Design and construction
- Architect: Bernardo Rossellino

Website
- www.palazzopiccolominipienza.it

= Palazzo Piccolomini, Pienza =

Castles of Tuscany

Palazzo Piccolomini ("Piccolomini Palace" in English) is a palace in the center of Pienza, Italy, next to the Duomo. Palazzo Piccolimini is one of the earliest examples of Renaissance architecture and was built starting in 1459 to a design by Bernardo Rossellino. It was commissioned by Pope Pius II, born Enea Silvio Piccolomini, a native of the small village of Corsignano which would later be renamed "Pienza", meaning "cittá di Pio" ("city of Pio"), in his honor.

==History==

The palace, also known as the Pontifical, was commissioned by Enea Piccolomini, or Pope Pius II, to Italian Renaissance sculpture Bernardo Rossellino, as part of the project for the reconstruction of Pienza as the ideal city. It was designed in the second half of the 15th century, after 1459. For its construction Rossellino was inspired by the Palazzo Rucellai in Florence, the work of his master Leon Battista Alberti. The residential palace is one of the earliest examples of Renaissance architecture.

==Description==

The building is now a museum, where you can visit the ancient hall of arms, Pius II's study, bedchambers, the art and sculpture collection he built. It has a square plan, developed on three floors, made of rustic light stone. It is one of the buildings in the trapezoidal piazza. On the west side is the Palazzo Piccolomini. The Duomo Cathedral is at the center of the piazza.

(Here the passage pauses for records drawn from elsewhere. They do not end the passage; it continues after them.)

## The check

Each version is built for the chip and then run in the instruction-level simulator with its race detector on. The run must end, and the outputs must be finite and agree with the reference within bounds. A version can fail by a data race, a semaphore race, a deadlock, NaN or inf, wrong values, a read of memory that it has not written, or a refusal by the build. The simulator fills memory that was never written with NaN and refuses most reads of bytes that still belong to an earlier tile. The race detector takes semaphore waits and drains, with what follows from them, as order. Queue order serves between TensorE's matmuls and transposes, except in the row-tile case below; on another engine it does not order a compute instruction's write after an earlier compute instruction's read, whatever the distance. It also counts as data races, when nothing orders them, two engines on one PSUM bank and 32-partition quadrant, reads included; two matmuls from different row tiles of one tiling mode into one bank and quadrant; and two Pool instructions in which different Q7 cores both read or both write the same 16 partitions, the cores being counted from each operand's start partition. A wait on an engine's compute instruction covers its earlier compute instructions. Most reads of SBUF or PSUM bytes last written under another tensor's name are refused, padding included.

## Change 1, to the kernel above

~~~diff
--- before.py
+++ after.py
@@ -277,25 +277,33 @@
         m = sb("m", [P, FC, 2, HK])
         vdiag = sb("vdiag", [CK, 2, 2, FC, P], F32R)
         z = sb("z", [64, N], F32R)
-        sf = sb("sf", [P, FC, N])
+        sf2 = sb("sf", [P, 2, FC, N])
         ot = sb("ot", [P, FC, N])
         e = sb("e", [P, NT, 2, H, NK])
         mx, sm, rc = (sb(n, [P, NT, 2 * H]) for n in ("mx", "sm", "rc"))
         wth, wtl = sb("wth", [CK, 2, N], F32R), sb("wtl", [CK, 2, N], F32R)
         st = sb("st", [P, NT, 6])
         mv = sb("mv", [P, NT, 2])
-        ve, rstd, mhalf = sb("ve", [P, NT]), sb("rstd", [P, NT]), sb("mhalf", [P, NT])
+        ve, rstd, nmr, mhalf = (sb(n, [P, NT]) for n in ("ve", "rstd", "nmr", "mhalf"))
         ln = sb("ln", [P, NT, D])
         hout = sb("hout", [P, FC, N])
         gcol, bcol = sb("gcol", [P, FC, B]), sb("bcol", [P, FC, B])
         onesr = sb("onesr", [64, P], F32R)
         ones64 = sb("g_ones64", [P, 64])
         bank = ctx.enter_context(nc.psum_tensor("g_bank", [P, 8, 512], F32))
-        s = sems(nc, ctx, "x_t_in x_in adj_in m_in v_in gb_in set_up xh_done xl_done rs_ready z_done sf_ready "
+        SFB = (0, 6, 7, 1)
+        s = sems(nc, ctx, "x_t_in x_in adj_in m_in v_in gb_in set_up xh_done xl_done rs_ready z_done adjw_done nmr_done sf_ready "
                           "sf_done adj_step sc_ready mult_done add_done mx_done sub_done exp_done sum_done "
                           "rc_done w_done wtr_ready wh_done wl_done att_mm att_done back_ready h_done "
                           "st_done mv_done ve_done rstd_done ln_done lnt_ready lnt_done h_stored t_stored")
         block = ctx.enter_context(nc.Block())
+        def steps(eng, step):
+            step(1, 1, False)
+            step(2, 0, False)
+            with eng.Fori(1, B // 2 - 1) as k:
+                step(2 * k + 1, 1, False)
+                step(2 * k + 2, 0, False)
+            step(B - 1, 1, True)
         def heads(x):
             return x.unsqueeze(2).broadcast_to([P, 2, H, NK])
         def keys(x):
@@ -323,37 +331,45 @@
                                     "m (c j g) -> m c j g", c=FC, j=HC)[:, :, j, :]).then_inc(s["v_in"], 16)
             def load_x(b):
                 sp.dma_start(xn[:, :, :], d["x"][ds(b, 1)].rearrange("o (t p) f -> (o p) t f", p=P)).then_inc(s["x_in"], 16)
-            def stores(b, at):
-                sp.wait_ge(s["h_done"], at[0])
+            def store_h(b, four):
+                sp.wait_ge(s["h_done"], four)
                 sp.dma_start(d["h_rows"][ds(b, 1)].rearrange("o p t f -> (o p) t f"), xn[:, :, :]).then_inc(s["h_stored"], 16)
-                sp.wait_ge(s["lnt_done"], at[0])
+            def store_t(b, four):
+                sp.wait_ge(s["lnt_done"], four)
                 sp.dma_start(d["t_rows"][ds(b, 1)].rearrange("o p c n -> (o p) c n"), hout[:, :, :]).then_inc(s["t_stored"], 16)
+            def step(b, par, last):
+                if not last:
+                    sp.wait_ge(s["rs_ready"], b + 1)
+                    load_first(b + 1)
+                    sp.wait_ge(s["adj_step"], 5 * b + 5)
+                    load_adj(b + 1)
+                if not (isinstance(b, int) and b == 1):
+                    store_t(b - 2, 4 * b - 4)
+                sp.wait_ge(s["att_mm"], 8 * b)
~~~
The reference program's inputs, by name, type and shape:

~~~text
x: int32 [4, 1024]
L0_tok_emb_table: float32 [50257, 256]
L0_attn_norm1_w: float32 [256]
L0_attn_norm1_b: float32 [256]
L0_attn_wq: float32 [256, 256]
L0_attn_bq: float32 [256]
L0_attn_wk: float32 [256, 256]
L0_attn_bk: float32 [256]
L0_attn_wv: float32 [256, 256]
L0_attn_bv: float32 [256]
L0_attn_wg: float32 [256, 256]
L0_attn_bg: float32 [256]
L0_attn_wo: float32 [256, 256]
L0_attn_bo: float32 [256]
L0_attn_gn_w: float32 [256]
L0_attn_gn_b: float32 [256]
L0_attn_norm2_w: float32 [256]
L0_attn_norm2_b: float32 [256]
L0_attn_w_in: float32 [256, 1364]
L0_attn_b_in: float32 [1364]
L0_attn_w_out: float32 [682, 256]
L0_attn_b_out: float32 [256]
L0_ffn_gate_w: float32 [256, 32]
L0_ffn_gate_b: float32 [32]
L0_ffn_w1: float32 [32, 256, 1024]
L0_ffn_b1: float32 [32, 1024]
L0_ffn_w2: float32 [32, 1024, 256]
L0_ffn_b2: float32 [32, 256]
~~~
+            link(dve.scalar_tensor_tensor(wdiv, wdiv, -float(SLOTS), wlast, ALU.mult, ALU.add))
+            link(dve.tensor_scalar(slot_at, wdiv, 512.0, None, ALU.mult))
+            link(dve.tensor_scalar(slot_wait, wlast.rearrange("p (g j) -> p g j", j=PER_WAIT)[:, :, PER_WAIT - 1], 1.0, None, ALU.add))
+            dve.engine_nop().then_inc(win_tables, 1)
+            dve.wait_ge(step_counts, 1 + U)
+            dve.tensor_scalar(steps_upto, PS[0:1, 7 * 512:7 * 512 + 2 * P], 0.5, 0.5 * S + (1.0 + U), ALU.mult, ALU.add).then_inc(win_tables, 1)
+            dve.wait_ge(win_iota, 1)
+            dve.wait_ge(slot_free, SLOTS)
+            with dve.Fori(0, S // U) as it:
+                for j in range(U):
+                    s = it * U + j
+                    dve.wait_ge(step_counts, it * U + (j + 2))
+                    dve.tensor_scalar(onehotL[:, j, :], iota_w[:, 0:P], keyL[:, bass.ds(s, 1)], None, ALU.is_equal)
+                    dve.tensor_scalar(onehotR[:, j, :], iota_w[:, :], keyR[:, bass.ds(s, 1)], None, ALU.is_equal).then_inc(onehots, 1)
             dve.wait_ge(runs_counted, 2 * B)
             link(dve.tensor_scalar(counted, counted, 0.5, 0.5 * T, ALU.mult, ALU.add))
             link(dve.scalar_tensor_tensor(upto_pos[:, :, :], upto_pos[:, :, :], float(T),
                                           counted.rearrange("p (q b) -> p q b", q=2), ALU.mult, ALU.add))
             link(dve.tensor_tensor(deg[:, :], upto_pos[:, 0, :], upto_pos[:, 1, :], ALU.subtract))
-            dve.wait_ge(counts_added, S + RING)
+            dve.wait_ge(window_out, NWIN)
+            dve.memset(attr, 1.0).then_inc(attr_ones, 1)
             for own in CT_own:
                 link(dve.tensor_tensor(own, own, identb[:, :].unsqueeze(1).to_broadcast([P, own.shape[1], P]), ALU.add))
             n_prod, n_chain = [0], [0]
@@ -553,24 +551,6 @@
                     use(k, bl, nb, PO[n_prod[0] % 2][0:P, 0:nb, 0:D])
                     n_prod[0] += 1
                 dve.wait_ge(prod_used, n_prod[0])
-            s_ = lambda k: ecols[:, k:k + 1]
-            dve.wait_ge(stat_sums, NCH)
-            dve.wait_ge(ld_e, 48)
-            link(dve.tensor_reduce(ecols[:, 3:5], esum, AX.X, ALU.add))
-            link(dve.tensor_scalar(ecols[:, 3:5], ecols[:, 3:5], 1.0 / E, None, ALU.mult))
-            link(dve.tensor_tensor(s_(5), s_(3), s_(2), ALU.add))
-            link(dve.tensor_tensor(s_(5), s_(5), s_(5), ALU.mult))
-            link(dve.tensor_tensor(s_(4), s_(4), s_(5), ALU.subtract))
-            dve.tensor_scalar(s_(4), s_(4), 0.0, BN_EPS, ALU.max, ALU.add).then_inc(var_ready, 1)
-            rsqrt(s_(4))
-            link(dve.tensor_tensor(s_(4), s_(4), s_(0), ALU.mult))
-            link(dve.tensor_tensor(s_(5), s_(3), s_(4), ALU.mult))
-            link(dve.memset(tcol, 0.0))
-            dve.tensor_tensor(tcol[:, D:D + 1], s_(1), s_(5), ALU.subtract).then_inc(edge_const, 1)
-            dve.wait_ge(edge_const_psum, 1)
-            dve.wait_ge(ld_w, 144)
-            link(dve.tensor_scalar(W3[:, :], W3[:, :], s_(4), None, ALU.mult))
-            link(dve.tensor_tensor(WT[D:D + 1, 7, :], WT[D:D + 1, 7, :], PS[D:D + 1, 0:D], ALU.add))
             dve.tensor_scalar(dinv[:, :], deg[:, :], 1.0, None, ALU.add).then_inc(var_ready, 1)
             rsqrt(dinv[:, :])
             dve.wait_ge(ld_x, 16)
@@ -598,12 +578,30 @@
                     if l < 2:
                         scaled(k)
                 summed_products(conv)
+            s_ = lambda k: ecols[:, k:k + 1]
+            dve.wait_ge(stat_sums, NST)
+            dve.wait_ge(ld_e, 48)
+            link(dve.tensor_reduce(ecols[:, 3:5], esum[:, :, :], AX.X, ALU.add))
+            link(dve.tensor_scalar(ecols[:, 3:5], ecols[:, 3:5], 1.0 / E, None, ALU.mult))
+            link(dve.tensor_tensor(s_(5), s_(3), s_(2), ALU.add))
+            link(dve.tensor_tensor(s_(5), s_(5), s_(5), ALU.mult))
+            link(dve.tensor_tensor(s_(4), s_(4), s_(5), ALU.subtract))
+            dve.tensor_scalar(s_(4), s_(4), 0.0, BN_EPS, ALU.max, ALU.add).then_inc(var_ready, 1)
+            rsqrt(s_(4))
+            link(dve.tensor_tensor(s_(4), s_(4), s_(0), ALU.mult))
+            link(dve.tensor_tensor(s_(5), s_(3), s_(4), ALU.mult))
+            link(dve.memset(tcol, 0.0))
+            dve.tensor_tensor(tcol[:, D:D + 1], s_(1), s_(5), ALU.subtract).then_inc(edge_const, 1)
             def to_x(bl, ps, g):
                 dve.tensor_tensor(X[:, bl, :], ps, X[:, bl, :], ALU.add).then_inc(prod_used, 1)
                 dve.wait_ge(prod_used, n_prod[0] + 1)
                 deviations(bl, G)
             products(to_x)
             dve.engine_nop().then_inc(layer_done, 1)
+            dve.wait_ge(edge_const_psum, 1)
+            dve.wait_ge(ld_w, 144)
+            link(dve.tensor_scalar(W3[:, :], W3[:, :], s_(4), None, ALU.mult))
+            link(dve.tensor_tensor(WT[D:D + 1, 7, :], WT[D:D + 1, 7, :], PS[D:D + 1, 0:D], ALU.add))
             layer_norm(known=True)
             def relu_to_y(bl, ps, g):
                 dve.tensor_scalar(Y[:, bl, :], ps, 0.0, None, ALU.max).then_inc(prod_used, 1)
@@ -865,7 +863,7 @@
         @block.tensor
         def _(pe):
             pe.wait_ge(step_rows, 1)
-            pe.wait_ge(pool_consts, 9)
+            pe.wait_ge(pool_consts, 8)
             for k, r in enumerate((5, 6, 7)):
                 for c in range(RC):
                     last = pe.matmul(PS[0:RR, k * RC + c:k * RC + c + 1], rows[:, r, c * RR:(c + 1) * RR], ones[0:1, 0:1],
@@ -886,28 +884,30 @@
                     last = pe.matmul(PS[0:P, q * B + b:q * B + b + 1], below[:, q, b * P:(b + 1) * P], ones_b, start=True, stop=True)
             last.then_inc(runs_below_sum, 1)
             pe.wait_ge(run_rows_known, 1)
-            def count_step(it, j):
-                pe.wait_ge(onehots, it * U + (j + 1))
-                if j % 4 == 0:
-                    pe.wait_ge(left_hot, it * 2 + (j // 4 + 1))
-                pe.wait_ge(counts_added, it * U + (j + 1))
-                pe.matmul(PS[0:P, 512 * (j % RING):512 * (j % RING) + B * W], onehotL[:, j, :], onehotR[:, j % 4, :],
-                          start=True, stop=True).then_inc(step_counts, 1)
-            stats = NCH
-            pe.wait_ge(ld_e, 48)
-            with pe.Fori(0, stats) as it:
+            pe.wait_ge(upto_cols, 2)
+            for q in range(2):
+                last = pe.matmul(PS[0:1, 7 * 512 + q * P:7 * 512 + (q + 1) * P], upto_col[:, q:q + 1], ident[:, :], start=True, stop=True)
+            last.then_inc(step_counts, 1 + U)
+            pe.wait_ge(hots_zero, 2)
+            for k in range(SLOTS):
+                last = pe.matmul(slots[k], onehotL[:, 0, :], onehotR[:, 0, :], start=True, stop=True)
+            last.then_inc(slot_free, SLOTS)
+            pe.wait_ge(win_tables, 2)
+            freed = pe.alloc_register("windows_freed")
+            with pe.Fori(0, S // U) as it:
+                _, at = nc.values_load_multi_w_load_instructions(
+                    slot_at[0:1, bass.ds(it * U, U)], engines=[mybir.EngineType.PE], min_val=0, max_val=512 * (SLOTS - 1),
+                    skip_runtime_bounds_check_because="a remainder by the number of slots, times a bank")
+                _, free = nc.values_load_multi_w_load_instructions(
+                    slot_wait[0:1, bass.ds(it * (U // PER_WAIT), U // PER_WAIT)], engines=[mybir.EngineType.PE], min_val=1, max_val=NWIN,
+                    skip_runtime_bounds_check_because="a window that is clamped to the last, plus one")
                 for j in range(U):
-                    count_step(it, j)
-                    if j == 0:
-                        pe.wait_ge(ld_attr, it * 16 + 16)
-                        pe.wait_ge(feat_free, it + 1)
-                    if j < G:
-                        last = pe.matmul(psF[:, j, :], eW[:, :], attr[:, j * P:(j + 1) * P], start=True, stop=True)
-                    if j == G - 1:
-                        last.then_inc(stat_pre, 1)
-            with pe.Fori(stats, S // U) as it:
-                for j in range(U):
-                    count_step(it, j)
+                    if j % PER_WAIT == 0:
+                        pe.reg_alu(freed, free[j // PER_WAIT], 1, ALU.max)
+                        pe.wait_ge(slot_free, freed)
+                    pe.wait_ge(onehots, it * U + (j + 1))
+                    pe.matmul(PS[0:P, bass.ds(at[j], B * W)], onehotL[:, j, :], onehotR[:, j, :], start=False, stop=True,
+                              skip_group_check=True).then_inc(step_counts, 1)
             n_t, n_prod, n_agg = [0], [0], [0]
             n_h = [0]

On the ground floor there is a main entrance to the building that overlooks the central courtyard. The courtyard is rectangular with a loggia to supported by stone columns. On the first and second floors there are two rows of windows of considerable size, equal distant from each other, with pilaster pilasters with Renaissance architecture. Each window is divided into two parts by a thin column. Below the windows, as if to highlight the internal attics, a frame that runs along the corners and between some windows the family crests, in stone, with the apostolic insignia in gold and silver. On a clear day, you can see distant landscape of the Val d'Orcia and the hills of Monte Amiata.

==In popular culture==

In recent times, the building has also been used as a film set for various scenes of the films The Devil in Love with Vittorio Gassman, Pleasant Nights with Gassman and Ugo Tognazzi and for Romeo and Juliet by Zeffirelli.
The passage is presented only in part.